I did run into some trouble with blank space characters. A few lines of the .csv files have some non-ascii blank space characters ‘\xa0’ that resulted in errors when I tried to convert the entries into floating point values. So I had to replace those characters with a true blank space before converting:

 81     for row in csv_ob:
 82 #       read in current line
 83         line = row
 84         line = [item.replace('\xa0',' ') for item in line]

 87 #       pull out lat/lon    
 88         city_lat[indx] = float(line[3])
 89         city_lon[indx] = float(line[4]) 

And that’s about it for reading in the data…

(2) Subsampling the data

Now that I’ve got all the data loaded, I want to be able to subsample that data for a specified time range. The main function to do this in urbanmap.py is get_lon_lat_at_t:

177 def get_lon_lat_at_t(year_range,city_lon,city_lat,Time,PopuL):

Most of the arguments (city_lon,city_lat,Time,PopuL) are returned by the load_cities function, described above. The year_range argument is a string argument that specifies the time span for which I want to select cities with non-zero population records. I chose to make year_range a comma separated string:

year_range='5000,BCE,1900,CE'

This year range starts at 5000 BCE and ends at 1900 CE. The time unit can be BCE,CE,BC or AD. Within get_lon_lat_at_t, I first convert this year_range to a start and end date in ybp:

186 #   convert year_range to years before present
187     year_range=year_range.replace(" ", "")
188     years=year_range.split(',')
189     time_range=[0,0]
190     time_range[0]=bc_ad_ce_to_ybp(years[0],years[1])
191     time_range[1]=bc_ad_ce_to_ybp(years[2],years[3])

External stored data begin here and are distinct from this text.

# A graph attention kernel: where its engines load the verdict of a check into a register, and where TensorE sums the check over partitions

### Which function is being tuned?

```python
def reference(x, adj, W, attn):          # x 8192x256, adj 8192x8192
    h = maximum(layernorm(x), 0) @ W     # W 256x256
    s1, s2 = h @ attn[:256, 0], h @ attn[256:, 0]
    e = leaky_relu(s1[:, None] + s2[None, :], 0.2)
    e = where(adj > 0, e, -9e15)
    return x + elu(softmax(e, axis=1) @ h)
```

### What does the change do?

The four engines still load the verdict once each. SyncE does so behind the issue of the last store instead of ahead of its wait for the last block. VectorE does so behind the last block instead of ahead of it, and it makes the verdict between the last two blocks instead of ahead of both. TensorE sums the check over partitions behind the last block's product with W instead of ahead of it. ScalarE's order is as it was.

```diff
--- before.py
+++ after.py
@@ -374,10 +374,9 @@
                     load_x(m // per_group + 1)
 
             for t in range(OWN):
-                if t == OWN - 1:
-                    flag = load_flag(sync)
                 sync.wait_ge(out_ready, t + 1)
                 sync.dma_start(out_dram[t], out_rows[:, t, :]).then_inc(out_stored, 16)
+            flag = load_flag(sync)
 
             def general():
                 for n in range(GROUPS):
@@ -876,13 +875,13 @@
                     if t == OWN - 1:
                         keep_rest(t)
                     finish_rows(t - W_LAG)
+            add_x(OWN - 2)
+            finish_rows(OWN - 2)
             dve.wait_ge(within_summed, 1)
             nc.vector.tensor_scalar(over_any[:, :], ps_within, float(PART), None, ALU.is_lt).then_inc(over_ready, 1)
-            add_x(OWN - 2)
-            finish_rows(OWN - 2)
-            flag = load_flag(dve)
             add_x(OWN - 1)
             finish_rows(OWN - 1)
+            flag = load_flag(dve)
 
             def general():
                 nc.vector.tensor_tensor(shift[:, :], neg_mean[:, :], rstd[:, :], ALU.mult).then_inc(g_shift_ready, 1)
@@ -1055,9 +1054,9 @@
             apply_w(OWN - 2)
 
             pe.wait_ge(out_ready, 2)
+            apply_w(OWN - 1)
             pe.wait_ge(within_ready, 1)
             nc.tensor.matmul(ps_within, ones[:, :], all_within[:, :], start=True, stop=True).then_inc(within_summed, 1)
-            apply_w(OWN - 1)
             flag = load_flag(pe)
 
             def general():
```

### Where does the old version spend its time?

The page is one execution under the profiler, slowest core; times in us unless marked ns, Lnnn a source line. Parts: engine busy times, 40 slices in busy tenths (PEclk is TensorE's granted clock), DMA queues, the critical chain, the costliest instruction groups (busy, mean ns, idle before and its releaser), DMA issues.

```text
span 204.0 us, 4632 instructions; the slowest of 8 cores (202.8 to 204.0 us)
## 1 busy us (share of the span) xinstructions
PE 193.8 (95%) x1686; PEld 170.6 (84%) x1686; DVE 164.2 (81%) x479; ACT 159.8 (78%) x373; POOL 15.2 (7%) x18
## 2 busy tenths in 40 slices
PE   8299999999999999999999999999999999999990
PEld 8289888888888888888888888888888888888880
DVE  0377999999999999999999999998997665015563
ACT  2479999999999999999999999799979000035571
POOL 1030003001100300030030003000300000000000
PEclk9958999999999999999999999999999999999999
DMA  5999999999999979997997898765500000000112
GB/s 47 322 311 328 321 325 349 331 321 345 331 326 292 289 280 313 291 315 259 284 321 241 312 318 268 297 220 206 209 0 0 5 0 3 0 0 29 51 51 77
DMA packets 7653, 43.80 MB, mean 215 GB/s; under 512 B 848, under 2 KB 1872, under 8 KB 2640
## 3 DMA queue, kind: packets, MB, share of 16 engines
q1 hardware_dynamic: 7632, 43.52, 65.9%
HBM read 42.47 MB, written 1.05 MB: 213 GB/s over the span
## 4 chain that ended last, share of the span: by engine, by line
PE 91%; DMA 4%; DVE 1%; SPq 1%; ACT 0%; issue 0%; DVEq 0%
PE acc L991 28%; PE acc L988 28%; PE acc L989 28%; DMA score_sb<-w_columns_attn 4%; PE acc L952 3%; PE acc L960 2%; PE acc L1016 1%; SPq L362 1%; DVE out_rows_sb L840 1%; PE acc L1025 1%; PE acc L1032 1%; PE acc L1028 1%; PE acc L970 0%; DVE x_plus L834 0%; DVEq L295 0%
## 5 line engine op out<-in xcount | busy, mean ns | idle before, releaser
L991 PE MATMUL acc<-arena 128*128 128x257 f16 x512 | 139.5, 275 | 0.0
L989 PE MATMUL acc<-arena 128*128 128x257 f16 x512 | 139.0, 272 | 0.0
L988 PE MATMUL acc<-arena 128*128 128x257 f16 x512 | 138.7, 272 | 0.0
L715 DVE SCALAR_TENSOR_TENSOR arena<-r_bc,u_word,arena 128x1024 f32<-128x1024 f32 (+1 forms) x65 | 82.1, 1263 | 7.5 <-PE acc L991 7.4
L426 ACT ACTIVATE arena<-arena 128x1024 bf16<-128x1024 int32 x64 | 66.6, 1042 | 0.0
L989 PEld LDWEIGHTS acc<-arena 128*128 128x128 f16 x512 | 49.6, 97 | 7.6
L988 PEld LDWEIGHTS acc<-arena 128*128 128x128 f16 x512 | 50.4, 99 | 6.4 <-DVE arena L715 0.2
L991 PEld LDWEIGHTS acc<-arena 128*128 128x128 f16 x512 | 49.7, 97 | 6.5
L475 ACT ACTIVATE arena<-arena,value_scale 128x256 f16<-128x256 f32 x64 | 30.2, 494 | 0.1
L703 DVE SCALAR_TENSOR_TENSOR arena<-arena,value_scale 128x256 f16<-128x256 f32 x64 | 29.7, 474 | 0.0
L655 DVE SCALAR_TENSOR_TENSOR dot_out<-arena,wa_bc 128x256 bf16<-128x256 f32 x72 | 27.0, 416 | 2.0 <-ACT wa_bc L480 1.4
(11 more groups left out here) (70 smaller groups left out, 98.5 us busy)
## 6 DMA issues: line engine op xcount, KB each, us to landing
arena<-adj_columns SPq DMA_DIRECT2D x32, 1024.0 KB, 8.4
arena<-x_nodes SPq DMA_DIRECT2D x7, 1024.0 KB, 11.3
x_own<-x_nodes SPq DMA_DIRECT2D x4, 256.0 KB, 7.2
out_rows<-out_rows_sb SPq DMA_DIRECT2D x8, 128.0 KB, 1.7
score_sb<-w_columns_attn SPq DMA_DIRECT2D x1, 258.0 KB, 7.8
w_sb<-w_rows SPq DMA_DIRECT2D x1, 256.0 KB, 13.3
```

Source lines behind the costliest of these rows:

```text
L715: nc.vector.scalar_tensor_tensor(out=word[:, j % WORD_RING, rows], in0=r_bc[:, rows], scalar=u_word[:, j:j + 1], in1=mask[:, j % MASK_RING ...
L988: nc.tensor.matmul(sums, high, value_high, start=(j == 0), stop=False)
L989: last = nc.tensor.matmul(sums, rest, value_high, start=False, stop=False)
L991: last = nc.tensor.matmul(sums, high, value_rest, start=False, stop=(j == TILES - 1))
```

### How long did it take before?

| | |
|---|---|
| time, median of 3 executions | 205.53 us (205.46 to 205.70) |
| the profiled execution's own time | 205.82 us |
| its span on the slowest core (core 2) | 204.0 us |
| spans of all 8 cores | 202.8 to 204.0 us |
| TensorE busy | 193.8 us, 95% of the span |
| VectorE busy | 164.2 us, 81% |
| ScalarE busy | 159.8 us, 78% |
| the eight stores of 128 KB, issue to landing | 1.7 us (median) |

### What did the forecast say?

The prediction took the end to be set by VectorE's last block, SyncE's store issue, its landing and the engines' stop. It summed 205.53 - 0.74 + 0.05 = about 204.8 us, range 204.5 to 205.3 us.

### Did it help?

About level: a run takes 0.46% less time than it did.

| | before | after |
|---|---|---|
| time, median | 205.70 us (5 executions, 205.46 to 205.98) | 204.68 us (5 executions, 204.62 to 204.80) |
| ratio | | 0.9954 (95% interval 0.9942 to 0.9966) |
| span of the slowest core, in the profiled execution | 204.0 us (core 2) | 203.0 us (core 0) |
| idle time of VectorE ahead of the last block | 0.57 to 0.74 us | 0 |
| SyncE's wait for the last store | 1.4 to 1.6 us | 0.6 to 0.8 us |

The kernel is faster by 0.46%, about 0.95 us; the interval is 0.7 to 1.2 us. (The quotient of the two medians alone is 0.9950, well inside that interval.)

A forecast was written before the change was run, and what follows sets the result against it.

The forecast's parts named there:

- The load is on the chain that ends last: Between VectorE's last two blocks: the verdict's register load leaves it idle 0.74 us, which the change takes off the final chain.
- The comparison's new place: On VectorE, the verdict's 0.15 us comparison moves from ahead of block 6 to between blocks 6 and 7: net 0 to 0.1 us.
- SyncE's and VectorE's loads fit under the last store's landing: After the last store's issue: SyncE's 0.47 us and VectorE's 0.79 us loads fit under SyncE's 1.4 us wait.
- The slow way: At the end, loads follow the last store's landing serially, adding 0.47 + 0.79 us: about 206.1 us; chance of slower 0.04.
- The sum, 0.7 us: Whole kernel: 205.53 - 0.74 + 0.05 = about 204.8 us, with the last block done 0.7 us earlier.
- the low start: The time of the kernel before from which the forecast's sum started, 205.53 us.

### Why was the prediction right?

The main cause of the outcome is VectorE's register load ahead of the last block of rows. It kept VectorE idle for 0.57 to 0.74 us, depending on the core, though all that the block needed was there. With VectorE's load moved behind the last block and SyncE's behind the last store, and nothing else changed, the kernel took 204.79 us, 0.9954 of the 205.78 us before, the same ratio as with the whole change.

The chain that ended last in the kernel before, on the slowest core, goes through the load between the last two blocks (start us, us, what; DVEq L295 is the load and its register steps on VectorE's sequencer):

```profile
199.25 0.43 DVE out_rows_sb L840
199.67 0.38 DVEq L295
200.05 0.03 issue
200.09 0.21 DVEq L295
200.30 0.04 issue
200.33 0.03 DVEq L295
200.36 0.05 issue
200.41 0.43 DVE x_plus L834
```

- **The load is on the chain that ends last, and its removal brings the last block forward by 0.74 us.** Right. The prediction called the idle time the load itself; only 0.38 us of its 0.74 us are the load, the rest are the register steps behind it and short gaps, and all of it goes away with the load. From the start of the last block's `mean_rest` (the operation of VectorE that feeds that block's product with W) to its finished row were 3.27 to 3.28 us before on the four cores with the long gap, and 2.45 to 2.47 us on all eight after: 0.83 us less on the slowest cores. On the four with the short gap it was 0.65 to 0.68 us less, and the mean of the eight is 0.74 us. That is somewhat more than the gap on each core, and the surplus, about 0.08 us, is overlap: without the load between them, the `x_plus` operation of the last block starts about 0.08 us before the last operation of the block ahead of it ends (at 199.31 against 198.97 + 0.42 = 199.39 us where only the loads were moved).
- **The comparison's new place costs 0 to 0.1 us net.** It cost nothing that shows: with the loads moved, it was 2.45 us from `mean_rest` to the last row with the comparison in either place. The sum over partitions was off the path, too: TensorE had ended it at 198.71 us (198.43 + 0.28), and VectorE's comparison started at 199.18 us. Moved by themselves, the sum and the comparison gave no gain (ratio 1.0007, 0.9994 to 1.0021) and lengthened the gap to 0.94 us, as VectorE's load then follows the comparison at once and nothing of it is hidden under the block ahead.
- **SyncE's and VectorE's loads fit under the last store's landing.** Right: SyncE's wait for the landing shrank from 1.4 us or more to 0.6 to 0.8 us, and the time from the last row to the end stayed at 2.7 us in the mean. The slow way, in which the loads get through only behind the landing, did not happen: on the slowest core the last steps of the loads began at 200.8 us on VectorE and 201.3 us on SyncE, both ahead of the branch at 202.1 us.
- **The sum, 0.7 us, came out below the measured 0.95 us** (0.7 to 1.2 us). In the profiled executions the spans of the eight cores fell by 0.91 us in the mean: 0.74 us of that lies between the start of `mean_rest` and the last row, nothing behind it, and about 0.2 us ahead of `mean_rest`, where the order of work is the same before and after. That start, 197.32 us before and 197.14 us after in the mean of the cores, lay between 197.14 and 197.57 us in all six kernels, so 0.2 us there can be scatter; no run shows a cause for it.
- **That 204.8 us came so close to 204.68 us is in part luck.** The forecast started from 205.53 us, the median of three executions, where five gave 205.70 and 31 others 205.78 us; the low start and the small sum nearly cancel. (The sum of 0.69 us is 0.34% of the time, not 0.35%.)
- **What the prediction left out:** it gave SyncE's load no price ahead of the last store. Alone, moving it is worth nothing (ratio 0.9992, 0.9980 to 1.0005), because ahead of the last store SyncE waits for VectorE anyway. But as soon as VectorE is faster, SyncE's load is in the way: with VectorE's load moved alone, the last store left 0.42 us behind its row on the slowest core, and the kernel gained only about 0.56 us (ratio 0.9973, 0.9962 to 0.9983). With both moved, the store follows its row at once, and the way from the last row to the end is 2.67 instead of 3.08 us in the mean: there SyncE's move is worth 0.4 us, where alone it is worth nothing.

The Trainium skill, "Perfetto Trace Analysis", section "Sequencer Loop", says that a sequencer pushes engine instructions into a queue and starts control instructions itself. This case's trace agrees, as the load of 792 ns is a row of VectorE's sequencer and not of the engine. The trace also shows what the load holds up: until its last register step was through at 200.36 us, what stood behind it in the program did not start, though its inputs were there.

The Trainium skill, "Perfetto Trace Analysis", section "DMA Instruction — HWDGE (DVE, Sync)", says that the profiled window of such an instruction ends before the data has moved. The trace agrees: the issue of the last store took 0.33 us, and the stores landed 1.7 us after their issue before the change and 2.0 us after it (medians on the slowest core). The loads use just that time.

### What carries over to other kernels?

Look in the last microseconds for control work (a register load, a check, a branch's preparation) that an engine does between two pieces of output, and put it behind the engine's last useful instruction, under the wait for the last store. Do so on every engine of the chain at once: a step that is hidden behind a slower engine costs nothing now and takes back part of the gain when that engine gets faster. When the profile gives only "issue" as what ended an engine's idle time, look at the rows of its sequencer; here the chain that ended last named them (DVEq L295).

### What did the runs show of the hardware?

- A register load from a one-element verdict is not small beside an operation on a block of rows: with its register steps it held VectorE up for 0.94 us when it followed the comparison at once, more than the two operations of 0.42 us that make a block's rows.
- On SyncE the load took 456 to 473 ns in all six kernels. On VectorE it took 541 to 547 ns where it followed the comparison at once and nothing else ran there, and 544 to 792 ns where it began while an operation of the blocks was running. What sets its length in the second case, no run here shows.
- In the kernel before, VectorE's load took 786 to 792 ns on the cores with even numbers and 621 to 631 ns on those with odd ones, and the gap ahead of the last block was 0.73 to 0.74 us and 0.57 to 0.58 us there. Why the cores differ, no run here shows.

Now, I can easily select the cities within the desired time range without knowing beforehand whether or not the chosen endpoints exist exactly in the Time array. First, I loop through each city and select the population records of the current city

193 #   find lat and lon of cities with recorded populations in database
194     for icit in range(0,ncit):
195         pop=PopuL[icit,:] # current population

Next, I find the times in current city that have a nonzero population record

196         pop_t=Time[pop>0] # times with nonzero pops    

And now I pull out times that are within the specified time range

197         pop_t=pop_t[pop_t<=time_range[0]] # pops within time range
198         pop_t=pop_t[pop_t>=time_range[1]]

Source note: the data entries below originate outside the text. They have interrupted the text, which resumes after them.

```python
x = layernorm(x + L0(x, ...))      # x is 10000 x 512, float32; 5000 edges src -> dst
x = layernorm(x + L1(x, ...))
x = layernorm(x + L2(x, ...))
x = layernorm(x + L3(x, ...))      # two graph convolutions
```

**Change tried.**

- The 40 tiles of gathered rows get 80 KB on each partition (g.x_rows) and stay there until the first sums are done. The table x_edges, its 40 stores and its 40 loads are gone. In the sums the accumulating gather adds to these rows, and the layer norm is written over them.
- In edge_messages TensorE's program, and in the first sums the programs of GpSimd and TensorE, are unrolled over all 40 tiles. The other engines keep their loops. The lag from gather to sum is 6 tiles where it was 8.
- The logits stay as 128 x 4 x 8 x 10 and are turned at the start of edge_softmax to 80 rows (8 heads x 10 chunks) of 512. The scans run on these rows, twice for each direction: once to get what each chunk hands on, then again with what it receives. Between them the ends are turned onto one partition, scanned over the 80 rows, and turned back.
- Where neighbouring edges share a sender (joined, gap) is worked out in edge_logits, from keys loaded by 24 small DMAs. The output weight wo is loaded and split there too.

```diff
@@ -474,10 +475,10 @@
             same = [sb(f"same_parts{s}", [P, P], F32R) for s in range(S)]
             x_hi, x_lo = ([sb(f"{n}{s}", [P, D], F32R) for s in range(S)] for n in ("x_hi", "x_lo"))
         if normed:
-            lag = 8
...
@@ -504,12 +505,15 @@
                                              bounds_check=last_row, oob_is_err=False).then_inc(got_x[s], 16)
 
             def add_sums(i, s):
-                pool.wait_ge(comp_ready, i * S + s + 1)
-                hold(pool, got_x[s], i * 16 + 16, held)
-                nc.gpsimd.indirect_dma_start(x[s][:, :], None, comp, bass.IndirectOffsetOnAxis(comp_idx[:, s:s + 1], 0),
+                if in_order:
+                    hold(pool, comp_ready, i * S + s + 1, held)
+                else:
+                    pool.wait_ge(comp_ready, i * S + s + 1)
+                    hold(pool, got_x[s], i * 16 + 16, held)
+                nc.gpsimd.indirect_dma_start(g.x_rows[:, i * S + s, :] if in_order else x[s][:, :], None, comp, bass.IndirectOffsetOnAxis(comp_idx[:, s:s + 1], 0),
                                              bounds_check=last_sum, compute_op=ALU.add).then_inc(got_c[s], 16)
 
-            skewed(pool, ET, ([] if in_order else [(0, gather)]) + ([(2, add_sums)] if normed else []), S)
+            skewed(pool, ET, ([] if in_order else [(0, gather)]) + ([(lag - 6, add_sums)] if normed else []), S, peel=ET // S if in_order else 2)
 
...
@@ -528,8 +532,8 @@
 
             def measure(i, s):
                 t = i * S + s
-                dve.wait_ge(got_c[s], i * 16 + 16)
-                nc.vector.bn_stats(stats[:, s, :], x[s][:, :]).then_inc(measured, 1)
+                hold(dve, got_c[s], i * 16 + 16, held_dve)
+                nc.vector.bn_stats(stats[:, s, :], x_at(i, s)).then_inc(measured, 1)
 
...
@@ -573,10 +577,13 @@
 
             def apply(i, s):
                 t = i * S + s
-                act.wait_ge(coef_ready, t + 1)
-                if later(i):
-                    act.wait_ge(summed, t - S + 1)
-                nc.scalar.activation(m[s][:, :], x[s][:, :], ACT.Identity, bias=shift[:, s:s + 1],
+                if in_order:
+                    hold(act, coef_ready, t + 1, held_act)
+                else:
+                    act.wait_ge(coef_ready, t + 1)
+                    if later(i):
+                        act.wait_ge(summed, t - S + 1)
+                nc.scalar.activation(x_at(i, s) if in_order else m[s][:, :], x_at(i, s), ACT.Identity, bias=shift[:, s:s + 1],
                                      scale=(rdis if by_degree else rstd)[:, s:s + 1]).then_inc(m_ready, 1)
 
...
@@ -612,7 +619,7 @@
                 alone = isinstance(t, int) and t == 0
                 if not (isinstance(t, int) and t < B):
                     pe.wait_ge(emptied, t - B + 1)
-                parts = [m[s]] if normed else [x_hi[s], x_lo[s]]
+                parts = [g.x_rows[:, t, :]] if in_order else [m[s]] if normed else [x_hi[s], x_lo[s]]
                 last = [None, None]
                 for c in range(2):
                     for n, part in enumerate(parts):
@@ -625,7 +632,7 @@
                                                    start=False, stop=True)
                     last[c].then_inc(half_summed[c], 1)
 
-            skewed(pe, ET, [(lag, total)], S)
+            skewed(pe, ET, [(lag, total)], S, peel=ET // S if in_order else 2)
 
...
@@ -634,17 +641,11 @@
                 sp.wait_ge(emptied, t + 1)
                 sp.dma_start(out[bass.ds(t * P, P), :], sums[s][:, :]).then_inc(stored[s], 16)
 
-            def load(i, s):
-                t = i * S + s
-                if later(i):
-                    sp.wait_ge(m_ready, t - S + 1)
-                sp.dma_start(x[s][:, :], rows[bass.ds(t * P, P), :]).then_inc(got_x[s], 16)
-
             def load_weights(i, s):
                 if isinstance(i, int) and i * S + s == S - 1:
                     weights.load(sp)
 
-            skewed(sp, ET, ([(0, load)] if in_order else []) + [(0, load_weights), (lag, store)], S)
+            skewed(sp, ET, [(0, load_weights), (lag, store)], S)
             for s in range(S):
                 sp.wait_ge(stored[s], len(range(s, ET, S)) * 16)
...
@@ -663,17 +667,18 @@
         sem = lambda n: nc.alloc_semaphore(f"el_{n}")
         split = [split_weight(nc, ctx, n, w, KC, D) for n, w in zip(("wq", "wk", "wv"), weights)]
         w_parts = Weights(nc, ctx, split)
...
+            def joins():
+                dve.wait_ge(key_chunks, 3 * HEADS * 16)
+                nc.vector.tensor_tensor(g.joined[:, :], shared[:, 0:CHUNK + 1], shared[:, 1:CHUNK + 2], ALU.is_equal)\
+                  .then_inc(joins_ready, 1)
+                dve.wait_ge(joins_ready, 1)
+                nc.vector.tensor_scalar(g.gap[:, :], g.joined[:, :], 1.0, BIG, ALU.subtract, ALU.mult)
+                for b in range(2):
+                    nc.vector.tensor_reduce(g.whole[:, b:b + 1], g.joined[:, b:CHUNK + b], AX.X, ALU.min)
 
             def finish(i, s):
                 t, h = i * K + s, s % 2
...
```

The final step is check if there are any cities left. If there are no cities with a nonzero population record in the specified time range, I flag them for removal:

200         if pop_t.size == 0: # flag for removal 
201            lons[icit]=999.
202            lats[icit]=999.

So at the end of all this, I select the lons and lats that are not equal to 999 and those are the longitudes of the cities with a nonzero population within the specified time range. Neat-o! I can now return these lon/lat values and make some plots!

(3) Plotting the data

Now that we’ve got a function to subsample the data, we can plot that data in a number of ways. The simplest place to start is to put all the lat/lon of cities with a nonzero population record for a specified time range on a map. This is what the __main__ function of urbanmap.py and the script ex_single_frame.py accomplish. In both, I sequentially call load_cities and get_lon_lat_at_t functions then plotting the resulting lat/lon values using the basemap toolkit (mpl_toolkits).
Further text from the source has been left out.